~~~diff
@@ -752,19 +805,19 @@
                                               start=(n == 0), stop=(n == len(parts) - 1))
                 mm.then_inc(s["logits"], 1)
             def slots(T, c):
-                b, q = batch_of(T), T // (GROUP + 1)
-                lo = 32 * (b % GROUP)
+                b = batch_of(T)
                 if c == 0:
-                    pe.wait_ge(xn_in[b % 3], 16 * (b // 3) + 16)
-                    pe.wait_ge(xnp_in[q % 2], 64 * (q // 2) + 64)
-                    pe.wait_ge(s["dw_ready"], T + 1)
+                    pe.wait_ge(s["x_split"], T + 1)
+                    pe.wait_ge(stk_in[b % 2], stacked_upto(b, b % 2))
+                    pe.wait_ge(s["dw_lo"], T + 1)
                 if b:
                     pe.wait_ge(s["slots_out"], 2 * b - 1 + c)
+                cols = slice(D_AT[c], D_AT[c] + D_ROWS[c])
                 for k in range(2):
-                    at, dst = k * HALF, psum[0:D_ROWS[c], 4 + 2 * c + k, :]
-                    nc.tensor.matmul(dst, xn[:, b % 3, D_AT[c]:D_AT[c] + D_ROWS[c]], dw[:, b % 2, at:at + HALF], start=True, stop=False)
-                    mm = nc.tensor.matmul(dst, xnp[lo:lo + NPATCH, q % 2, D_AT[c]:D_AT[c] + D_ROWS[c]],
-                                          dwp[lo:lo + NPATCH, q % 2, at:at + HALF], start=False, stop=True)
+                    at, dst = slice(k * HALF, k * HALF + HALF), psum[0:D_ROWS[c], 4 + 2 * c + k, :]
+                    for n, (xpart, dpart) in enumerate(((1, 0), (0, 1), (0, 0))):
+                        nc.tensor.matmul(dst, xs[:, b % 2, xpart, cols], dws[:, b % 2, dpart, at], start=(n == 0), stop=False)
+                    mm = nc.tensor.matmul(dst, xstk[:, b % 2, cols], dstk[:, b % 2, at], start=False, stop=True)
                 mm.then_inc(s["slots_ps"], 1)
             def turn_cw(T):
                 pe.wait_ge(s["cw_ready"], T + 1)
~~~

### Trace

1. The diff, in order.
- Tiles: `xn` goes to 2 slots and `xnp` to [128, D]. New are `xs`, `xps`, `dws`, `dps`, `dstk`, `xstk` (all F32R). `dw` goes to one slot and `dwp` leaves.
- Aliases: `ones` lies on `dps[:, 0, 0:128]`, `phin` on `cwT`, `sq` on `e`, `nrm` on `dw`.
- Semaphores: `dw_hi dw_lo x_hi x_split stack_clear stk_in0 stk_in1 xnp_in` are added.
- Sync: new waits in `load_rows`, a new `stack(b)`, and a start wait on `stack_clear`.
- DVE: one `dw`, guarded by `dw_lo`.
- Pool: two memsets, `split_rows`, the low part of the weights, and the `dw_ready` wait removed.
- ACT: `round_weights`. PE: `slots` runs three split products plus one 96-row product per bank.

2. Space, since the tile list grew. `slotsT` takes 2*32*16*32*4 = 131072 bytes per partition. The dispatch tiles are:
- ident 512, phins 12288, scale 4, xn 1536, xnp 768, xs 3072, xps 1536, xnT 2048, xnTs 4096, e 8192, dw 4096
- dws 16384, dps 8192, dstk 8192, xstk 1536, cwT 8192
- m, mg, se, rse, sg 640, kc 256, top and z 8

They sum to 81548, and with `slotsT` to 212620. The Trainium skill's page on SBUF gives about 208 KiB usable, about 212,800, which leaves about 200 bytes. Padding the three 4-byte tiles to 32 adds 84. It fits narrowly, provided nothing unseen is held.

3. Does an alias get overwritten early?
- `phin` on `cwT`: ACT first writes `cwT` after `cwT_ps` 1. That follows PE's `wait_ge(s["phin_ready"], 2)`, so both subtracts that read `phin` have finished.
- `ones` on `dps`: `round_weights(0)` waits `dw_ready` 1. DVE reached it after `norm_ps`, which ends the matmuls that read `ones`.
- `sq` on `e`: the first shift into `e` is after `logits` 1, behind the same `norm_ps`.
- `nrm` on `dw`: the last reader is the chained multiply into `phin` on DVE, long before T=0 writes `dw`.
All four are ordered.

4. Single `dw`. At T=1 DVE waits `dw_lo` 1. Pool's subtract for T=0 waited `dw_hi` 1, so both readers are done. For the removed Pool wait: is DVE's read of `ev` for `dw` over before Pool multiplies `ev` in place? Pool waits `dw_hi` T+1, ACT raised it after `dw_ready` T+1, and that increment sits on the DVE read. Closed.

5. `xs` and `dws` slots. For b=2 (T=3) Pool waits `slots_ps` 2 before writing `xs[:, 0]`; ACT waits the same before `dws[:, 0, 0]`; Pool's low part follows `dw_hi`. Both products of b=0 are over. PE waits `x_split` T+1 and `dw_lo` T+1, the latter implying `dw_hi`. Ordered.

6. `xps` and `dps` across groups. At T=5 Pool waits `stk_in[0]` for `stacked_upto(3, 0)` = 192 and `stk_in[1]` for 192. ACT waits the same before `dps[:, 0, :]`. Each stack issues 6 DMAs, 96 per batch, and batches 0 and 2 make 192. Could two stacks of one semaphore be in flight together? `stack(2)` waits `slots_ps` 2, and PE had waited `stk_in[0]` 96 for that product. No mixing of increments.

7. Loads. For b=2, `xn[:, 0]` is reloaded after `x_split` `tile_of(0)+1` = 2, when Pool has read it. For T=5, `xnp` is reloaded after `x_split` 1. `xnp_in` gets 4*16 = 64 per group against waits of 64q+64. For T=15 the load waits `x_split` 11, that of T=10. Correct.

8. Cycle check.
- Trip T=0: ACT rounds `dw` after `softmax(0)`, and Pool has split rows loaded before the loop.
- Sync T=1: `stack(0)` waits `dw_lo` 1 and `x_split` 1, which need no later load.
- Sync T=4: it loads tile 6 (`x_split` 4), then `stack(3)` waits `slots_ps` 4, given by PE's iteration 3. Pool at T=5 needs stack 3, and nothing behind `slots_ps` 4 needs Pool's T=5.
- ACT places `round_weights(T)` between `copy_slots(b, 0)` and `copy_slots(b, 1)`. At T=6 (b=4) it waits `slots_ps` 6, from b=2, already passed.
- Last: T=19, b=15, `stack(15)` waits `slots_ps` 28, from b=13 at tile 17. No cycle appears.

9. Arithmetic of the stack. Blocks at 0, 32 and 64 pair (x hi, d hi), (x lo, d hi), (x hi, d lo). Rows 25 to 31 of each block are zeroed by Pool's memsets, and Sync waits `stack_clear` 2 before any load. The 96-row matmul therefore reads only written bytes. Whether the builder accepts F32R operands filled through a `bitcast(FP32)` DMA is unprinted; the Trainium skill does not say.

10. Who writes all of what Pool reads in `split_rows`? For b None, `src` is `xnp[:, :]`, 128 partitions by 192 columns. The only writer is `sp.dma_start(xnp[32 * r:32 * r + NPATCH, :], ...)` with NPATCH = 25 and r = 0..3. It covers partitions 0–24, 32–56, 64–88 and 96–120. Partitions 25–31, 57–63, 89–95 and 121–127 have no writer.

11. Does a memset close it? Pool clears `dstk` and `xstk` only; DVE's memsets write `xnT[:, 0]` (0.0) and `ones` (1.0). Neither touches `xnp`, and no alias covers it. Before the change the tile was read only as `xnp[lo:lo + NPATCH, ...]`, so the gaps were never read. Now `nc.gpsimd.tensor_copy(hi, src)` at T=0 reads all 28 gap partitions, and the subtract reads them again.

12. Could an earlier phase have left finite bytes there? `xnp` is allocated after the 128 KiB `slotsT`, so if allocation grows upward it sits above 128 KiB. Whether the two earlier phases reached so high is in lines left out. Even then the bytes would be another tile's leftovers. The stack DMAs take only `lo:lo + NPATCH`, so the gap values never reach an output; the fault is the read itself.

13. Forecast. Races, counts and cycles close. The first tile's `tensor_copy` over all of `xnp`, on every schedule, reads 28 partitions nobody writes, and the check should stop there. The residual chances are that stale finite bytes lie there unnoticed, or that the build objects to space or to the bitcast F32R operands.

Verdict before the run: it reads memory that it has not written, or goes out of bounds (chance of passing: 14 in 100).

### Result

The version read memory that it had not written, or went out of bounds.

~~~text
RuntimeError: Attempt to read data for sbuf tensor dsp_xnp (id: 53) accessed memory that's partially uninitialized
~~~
####################
**AIM OF THE EXERCISE**
The line containing "11. Does a memset" marks where to begin; copy it and every later line exactly, through the end of the data.

**SOLUTION TO THIS EXERCISE**
11. Does a memset close it? Pool clears `dstk` and `xstk` only; DVE's memsets write `xnT[:, 0]` (0.0) and `ones` (1.0). Neither touches `xnp`, and no alias covers it. Before the change the tile was read only as `xnp[lo:lo + NPATCH, ...]`, so the gaps were never read. Now `nc.gpsimd.tensor_copy(hi, src)` at T=0 reads all 28 gap partitions, and the subtract reads them again.

12. Could an earlier phase have left finite bytes there? `xnp` is allocated after the 128 KiB `slotsT`, so if allocation grows upward it sits above 128 KiB. Whether the two earlier phases reached so high is in lines left out. Even then the bytes would be another tile's leftovers. The stack DMAs take only `lo:lo + NPATCH`, so the gap values never reach an output; the fault is the read itself.

13. Forecast. Races, counts and cycles close. The first tile's `tensor_copy` over all of `xnp`, on every schedule, reads 28 partitions nobody writes, and the check should stop there. The residual chances are that stale finite bytes lie there unnoticed, or that the build objects to space or to the bitcast F32R operands.

Verdict before the run: it reads memory that it has not written, or goes out of bounds (chance of passing: 14 in 100).

### Result

The version read memory that it had not written, or went out of bounds.

~~~text
RuntimeError: Attempt to read data for sbuf tensor dsp_xnp (id: 53) accessed memory that's partially uninitialized
~~~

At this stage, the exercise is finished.